Information supplied.
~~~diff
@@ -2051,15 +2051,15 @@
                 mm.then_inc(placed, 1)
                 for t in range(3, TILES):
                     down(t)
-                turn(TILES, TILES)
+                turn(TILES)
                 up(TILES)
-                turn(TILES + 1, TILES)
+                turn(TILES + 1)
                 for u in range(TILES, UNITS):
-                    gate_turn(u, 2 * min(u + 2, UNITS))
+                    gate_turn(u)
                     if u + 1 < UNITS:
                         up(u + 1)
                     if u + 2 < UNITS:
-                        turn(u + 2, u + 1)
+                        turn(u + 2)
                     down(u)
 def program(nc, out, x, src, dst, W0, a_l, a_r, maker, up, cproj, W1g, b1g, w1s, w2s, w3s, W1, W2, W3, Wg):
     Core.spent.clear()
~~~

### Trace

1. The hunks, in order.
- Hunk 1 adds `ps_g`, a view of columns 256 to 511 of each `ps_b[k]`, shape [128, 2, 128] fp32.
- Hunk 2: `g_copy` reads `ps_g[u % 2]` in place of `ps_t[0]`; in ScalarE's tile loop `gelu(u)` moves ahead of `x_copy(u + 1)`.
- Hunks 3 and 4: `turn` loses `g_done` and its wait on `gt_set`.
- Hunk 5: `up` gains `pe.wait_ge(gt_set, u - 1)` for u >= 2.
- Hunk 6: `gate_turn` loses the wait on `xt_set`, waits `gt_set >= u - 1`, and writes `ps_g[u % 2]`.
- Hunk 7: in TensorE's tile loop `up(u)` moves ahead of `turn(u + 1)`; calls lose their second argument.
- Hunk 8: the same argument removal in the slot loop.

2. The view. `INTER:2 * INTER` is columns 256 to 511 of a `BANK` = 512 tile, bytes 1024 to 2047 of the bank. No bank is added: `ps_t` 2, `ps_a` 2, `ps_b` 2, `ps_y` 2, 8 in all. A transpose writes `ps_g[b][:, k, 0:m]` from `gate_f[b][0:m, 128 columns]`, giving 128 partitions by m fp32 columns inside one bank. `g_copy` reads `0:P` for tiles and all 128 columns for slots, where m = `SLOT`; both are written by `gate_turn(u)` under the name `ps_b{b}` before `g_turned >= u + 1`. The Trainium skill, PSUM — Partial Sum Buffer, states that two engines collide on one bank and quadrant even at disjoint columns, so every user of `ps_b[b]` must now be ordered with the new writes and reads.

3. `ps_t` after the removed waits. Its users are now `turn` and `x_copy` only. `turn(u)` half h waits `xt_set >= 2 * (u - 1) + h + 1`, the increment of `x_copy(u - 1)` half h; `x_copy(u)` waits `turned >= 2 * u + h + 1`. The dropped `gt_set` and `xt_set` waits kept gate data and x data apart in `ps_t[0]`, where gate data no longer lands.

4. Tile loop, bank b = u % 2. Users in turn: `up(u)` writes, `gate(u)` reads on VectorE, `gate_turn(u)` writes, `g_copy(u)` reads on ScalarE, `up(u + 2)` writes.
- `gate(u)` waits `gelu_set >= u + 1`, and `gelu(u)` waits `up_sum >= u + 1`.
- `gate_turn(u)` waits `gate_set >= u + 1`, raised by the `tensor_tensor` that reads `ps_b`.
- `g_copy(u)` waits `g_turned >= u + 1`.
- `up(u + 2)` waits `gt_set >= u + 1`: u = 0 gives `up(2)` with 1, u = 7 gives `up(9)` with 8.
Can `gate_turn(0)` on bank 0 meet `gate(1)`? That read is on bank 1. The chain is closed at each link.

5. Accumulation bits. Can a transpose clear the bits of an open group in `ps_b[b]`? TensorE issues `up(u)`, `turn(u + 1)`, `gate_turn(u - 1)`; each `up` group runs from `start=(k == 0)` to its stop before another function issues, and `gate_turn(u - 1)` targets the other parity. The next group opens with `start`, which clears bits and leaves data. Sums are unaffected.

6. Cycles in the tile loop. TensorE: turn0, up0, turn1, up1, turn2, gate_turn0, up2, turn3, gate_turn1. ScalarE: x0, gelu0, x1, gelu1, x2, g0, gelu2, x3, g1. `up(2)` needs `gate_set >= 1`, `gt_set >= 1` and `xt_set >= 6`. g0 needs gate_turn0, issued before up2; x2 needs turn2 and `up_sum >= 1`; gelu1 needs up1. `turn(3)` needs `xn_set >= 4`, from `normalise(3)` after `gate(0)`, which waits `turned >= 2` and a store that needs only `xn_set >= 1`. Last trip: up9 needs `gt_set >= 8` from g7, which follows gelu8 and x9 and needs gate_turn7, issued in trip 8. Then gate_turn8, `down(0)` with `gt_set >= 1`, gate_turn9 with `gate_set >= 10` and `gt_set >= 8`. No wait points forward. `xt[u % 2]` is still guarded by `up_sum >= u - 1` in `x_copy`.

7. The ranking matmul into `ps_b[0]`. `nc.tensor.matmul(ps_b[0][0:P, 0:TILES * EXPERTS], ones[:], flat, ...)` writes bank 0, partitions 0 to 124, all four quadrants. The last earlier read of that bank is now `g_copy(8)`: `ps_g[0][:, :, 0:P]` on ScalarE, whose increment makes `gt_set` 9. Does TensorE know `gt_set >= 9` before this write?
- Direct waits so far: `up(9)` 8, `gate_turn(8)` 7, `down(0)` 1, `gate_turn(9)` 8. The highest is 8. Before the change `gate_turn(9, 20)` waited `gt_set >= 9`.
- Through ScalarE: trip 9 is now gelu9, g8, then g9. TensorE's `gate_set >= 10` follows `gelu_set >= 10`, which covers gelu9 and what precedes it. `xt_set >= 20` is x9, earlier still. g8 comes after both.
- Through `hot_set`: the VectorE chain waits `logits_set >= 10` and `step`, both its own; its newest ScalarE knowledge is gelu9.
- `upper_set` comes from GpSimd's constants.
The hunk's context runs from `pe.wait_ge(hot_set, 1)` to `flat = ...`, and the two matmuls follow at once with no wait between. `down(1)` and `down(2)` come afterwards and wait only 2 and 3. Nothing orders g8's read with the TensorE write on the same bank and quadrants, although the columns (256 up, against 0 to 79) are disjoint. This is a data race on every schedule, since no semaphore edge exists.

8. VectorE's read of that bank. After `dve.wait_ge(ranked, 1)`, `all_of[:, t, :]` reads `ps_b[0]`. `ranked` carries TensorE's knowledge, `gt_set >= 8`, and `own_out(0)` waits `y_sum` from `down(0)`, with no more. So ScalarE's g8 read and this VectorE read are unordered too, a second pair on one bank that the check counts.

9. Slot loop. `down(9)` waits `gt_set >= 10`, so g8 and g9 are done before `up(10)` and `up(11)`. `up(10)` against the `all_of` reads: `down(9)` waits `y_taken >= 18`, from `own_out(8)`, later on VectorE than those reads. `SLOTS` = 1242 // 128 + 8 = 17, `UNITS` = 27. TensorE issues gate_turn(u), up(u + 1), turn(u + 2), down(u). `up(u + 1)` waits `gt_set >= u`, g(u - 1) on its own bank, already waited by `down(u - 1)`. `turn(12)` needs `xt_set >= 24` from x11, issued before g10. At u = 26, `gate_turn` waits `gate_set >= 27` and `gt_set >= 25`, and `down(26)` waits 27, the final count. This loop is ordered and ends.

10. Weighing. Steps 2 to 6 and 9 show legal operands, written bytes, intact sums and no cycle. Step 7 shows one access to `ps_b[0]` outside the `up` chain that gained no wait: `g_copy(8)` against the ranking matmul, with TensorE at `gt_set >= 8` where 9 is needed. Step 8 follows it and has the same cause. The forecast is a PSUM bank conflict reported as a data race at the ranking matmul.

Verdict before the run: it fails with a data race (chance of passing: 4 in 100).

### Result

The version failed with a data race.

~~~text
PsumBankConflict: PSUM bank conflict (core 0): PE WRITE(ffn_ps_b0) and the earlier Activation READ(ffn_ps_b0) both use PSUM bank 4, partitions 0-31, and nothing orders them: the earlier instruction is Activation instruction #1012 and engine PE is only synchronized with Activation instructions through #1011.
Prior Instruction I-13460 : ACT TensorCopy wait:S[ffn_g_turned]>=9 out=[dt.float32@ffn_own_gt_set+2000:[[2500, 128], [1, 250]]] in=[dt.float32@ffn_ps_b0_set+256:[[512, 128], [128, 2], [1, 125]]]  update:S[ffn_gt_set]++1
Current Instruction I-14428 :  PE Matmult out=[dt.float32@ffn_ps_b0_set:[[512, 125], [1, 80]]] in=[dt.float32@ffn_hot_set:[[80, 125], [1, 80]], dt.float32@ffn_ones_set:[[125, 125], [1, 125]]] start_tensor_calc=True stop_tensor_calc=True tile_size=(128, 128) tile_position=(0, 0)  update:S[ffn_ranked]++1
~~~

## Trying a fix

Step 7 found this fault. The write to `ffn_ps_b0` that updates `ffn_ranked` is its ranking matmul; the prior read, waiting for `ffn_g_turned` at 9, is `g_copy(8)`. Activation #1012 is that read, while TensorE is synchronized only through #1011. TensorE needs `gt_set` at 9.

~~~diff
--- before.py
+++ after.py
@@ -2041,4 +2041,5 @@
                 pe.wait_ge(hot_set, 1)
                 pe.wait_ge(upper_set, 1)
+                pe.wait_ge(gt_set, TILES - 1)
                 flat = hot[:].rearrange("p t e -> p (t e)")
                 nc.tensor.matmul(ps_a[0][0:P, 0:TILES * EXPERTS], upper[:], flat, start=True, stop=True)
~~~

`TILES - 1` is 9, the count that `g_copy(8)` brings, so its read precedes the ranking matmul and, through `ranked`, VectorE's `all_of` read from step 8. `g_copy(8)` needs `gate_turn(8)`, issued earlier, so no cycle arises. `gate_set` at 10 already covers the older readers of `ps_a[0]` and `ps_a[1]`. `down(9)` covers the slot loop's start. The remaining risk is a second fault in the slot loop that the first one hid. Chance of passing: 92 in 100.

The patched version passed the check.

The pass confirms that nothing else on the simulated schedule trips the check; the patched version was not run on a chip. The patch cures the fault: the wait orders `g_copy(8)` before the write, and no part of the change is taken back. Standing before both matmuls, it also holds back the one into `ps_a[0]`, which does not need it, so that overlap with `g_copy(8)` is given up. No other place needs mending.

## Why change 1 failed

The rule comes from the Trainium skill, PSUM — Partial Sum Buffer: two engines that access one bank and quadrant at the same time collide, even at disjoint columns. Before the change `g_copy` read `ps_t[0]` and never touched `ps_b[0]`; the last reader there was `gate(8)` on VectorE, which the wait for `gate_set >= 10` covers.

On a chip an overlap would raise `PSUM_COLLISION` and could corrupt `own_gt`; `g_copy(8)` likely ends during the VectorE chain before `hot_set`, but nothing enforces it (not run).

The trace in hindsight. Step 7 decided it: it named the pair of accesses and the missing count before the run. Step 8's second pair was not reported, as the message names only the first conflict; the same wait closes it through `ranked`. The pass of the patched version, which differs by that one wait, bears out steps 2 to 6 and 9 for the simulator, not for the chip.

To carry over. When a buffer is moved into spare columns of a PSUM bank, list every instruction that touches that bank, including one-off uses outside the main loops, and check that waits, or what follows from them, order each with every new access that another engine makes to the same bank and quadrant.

What is needed. Using the entries above, repeat only the lines from the one containing "- Hunk 7: in" through the one containing "5. Accumulation bits.", end lines included.

Result.
- Hunk 7: in TensorE's tile loop `up(u)` moves ahead of `turn(u + 1)`; calls lose their second argument.
- Hunk 8: the same argument removal in the slot loop.

2. The view. `INTER:2 * INTER` is columns 256 to 511 of a `BANK` = 512 tile, bytes 1024 to 2047 of the bank. No bank is added: `ps_t` 2, `ps_a` 2, `ps_b` 2, `ps_y` 2, 8 in all. A transpose writes `ps_g[b][:, k, 0:m]` from `gate_f[b][0:m, 128 columns]`, giving 128 partitions by m fp32 columns inside one bank. `g_copy` reads `0:P` for tiles and all 128 columns for slots, where m = `SLOT`; both are written by `gate_turn(u)` under the name `ps_b{b}` before `g_turned >= u + 1`. The Trainium skill, PSUM — Partial Sum Buffer, states that two engines collide on one bank and quadrant even at disjoint columns, so every user of `ps_b[b]` must now be ordered with the new writes and reads.

3. `ps_t` after the removed waits. Its users are now `turn` and `x_copy` only. `turn(u)` half h waits `xt_set >= 2 * (u - 1) + h + 1`, the increment of `x_copy(u - 1)` half h; `x_copy(u)` waits `turned >= 2 * u + h + 1`. The dropped `gt_set` and `xt_set` waits kept gate data and x data apart in `ps_t[0]`, where gate data no longer lands.

4. Tile loop, bank b = u % 2. Users in turn: `up(u)` writes, `gate(u)` reads on VectorE, `gate_turn(u)` writes, `g_copy(u)` reads on ScalarE, `up(u + 2)` writes.
- `gate(u)` waits `gelu_set >= u + 1`, and `gelu(u)` waits `up_sum >= u + 1`.
- `gate_turn(u)` waits `gate_set >= u + 1`, raised by the `tensor_tensor` that reads `ps_b`.
- `g_copy(u)` waits `g_turned >= u + 1`.
- `up(u + 2)` waits `gt_set >= u + 1`: u = 0 gives `up(2)` with 1, u = 7 gives `up(9)` with 8.
Can `gate_turn(0)` on bank 0 meet `gate(1)`? That read is on bank 1. The chain is closed at each link.

5. Accumulation bits. Can a transpose clear the bits of an open group in `ps_b[b]`? TensorE issues `up(u)`, `turn(u + 1)`, `gate_turn(u - 1)`; each `up` group runs from `start=(k == 0)` to its stop before another function issues, and `gate_turn(u - 1)` targets the other parity. The next group opens with `start`, which clears bits and leaves data. Sums are unaffected.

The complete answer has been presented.